Extract every URL ever archived for any domain:

🔗 Complete URL Inventory - All pages, posts, categories
📄 Export Formats - CSV, JSON, TXT
🎯 Smart Filtering - By file type, date range, status codes
📈 SEO Gold Mine - Find old content for recovery
⚡ Fast Extraction - Parallel processing

Perfect for:

🔍 SEO Agencies - Content audits & recovery
📝 Content Strategists - Historical content mapping
💼 Business Owners - Recovering lost pages
🎓 Researchers - URL dataset creation
⚖️ Legal Teams - Evidence collection

🚀 Quick Start

For Non-Technical Users

Download this repository
Double-click extractor.py (or run in terminal)
Enter your domain when prompted
Get your URLs in a CSV file!

For Technical Users

# Basic extraction
python extractor.py example.com

# With filters
python extractor.py example.com --format csv --filter "*.html"

# Date range
python extractor.py example.com --from 2020 --to 2023

💻 Installation

# Clone this repository
git clone https://github.com/waybackrevive/wayback-url-extractor.git
cd wayback-url-extractor

# Install dependencies
pip install -r requirements.txt

📖 Usage Examples

Basic URL Extraction

python extractor.py example.com

Filter by File Type

# Only HTML pages
python extractor.py example.com --filter "*.html"

# Only images
python extractor.py example.com --filter "*.jpg,*.png,*.gif"

# Only PDFs
python extractor.py example.com --filter "*.pdf"

Date Range Extraction

# From specific year
python extractor.py example.com --from 2020

# Date range
python extractor.py example.com --from 2018 --to 2022

Export Formats

# CSV (default - best for Excel)
python extractor.py example.com --format csv

# JSON (for developers)
python extractor.py example.com --format json

# Plain text (simple list)
python extractor.py example.com --format txt

Status Code Filtering

# Only successful pages (200 OK)
python extractor.py example.com --status 200

# Include redirects
python extractor.py example.com --status "200,301,302"

📊 Output Example

CSV Output: (opens in Excel/Google Sheets)

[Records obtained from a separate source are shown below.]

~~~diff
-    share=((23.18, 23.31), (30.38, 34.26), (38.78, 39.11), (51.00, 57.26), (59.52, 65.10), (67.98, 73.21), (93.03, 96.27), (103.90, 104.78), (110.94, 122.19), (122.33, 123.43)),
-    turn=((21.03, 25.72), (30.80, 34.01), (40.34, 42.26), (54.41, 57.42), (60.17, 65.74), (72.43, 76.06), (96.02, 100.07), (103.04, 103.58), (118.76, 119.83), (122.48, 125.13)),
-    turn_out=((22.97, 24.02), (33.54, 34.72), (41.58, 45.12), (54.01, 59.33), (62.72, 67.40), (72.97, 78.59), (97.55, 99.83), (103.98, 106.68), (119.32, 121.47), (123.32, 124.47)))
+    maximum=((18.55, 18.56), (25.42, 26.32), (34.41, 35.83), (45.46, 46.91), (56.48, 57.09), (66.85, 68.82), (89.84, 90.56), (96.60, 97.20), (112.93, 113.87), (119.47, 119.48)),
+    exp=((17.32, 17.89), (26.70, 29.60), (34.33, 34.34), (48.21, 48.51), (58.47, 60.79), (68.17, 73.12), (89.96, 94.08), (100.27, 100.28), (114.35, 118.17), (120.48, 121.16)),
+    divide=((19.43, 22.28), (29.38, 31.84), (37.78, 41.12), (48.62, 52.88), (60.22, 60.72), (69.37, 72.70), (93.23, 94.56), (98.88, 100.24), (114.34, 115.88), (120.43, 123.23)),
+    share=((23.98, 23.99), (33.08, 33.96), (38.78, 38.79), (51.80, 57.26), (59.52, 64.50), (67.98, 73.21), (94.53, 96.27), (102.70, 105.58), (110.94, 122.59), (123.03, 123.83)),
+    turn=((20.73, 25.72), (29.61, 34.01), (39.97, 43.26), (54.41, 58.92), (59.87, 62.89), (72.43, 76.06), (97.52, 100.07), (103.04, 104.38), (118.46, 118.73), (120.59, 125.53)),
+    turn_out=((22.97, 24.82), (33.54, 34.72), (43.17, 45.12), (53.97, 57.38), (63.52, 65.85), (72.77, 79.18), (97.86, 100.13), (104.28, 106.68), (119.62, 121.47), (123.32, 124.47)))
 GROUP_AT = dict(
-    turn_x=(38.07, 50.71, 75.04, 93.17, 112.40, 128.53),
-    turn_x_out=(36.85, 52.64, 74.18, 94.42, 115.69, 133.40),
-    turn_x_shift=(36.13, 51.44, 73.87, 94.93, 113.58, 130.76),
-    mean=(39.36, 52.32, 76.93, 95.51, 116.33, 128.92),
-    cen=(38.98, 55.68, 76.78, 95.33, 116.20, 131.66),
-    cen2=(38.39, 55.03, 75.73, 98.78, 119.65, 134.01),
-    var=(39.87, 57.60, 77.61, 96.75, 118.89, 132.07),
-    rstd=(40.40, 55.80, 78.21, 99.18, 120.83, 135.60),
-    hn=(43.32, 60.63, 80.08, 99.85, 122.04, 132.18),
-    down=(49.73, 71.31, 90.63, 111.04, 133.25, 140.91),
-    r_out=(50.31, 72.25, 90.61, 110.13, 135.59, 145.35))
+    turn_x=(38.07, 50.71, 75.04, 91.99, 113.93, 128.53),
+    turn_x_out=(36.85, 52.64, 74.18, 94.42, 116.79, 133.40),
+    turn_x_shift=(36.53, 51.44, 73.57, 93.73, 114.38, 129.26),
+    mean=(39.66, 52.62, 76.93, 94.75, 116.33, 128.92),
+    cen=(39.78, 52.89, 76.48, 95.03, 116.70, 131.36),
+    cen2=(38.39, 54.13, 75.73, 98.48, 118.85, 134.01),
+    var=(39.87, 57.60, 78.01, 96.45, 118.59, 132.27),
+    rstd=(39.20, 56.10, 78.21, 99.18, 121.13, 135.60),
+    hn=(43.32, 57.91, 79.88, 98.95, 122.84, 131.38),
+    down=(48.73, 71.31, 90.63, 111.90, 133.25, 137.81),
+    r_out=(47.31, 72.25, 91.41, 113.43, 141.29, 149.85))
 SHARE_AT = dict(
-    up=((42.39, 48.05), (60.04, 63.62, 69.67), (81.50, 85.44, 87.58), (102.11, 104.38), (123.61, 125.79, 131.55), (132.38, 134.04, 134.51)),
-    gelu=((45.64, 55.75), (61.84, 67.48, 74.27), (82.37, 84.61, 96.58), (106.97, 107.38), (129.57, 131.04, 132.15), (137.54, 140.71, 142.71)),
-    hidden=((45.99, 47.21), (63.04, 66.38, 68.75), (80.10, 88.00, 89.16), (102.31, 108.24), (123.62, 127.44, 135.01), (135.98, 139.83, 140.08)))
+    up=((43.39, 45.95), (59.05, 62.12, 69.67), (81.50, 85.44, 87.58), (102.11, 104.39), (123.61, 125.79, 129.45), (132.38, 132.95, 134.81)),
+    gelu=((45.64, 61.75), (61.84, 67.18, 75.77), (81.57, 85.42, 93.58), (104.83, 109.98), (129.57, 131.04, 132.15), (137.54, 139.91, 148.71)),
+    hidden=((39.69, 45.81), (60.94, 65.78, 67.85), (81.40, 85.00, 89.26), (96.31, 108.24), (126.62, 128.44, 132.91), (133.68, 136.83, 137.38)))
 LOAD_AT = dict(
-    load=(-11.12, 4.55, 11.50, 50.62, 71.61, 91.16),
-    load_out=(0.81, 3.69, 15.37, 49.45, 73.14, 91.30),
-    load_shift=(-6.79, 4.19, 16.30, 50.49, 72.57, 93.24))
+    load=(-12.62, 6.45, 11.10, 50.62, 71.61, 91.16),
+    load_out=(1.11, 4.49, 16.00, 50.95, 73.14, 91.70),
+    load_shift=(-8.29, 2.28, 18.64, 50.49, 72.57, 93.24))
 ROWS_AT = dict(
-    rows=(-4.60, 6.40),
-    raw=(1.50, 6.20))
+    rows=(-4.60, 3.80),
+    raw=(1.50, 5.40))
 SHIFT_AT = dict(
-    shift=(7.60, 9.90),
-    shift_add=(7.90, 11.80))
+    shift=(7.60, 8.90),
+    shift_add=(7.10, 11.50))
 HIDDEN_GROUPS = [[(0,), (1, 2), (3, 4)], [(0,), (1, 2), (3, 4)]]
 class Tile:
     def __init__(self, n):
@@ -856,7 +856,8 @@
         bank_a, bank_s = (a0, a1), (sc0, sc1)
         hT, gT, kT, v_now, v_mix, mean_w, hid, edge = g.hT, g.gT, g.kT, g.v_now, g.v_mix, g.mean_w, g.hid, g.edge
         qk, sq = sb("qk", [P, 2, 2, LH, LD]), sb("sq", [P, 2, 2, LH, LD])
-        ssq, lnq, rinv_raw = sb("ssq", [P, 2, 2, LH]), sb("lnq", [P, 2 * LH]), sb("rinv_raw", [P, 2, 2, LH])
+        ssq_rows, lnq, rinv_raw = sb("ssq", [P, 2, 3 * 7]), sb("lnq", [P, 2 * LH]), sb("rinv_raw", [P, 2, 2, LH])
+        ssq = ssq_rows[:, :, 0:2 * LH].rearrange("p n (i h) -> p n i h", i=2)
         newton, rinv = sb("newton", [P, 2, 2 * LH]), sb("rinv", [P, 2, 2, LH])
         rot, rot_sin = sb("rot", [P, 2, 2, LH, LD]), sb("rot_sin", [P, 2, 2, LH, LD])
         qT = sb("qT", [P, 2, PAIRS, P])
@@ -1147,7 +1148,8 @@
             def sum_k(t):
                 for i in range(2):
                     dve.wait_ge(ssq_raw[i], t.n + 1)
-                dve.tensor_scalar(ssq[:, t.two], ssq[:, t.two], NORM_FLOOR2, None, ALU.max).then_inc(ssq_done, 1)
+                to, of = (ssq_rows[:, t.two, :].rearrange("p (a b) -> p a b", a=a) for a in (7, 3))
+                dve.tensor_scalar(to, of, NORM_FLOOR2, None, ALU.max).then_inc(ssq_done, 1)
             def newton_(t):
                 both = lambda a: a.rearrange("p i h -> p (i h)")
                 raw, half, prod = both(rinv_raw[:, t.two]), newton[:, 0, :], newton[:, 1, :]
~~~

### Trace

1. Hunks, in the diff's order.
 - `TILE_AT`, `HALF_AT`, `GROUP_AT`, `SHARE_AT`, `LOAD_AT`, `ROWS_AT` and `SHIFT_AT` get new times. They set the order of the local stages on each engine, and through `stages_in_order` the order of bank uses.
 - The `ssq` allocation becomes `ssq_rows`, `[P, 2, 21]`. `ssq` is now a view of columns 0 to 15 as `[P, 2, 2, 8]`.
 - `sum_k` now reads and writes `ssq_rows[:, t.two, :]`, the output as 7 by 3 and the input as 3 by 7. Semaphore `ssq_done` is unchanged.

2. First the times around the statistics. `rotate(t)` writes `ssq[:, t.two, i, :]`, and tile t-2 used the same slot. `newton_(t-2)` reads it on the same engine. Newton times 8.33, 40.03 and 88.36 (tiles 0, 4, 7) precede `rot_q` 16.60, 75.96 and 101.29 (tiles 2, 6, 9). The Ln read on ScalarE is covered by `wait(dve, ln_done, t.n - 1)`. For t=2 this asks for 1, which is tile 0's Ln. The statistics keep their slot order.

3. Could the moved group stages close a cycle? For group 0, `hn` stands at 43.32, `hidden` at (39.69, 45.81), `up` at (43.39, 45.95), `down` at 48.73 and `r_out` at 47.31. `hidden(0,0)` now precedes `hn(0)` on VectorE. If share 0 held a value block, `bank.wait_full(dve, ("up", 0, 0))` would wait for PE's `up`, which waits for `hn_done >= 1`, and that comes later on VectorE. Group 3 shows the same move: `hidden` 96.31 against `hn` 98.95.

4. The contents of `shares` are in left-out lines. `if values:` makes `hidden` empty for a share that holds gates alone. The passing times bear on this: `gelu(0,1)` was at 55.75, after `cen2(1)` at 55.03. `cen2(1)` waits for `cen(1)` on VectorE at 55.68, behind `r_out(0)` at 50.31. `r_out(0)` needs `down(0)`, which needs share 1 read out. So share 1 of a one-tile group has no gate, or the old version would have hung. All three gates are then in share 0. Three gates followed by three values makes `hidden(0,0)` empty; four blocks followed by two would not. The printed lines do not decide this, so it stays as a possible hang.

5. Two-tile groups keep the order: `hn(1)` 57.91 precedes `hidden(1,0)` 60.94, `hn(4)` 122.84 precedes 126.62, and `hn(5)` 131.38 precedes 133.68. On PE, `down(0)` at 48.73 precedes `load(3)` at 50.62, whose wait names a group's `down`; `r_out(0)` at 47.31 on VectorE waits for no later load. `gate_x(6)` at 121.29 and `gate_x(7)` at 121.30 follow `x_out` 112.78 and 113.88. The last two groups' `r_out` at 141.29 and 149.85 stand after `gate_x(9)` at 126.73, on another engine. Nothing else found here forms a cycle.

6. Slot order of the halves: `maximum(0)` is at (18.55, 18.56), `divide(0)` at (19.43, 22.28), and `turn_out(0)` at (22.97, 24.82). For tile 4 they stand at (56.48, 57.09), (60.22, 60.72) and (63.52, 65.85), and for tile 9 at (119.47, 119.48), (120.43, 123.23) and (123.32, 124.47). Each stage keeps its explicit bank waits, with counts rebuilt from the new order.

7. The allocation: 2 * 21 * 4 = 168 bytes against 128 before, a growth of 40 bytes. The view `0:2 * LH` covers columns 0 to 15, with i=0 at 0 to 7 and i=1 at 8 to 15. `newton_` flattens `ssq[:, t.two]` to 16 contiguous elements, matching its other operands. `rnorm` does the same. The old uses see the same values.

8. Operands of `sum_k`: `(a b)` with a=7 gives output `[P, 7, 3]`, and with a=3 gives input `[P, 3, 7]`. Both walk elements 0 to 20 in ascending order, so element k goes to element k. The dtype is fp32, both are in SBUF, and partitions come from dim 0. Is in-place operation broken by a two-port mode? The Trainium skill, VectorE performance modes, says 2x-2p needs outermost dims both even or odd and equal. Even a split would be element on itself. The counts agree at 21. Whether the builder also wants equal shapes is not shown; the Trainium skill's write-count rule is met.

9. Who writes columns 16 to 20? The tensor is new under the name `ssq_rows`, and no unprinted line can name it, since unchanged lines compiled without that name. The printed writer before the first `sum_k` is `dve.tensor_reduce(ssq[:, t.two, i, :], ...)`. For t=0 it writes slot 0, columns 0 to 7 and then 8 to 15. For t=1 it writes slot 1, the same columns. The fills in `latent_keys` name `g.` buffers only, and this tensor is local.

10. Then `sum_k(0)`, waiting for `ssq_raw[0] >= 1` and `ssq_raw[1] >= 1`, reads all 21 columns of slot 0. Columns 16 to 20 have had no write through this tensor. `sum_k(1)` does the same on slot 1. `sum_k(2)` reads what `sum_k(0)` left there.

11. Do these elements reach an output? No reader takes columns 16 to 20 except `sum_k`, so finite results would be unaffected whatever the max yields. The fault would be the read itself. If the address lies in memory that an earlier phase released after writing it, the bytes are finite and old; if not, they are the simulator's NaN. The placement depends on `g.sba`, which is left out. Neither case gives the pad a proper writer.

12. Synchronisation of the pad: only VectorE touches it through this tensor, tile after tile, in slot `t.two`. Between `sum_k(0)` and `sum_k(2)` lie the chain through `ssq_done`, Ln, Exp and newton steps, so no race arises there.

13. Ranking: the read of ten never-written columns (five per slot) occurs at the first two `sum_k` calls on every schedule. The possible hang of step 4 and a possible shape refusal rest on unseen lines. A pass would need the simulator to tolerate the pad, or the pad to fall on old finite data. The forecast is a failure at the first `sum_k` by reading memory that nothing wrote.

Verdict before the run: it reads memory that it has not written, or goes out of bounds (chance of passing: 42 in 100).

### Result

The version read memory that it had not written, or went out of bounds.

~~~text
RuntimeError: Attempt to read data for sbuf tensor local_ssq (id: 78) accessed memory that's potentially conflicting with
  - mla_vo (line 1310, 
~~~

url,timestamp,status_code,mime_type
http://example.com/,19961231235959,200,text/html
http://example.com/about,19970115120000,200,text/html
http://example.com/contact,19970203093000,200,text/html

Statistics Report:

🔍 Extracting URLs from: example.com
━━━━━━━━━━━━━━━━━━━━━━━━━━━━━━━━━━━━

✅ Extraction Complete!

📊 Summary:
   Total URLs: 12,456
   Unique URLs: 8,234
   Duplicates: 4,222
   Date Range: 1996-2026
   
📁 File Types:
   HTML:  5,234 (63.5%)
   Images: 2,101 (25.5%)
   CSS:    567 (6.9%)
   JS:     332 (4.1%)
   
💾 Saved to: example_com_urls.csv

━━━━━━━━━━━━━━━━━━━━━━━━━━━━━━━━━━━━

⚠️ Free Version Limitations

This tool is powerful, but the free version has limits:

✅ Extract up to 50,000 URLs per domain
✅ Basic filtering and export
❌ No bulk domain processing
❌ No content recovery
❌ No advanced deduplication
❌ No automatic content fetching
❌ No database reconstruction
❌ No broken link fixing

🚀 Need Professional Recovery?

Extracting URLs is just the first step. We can restore everything.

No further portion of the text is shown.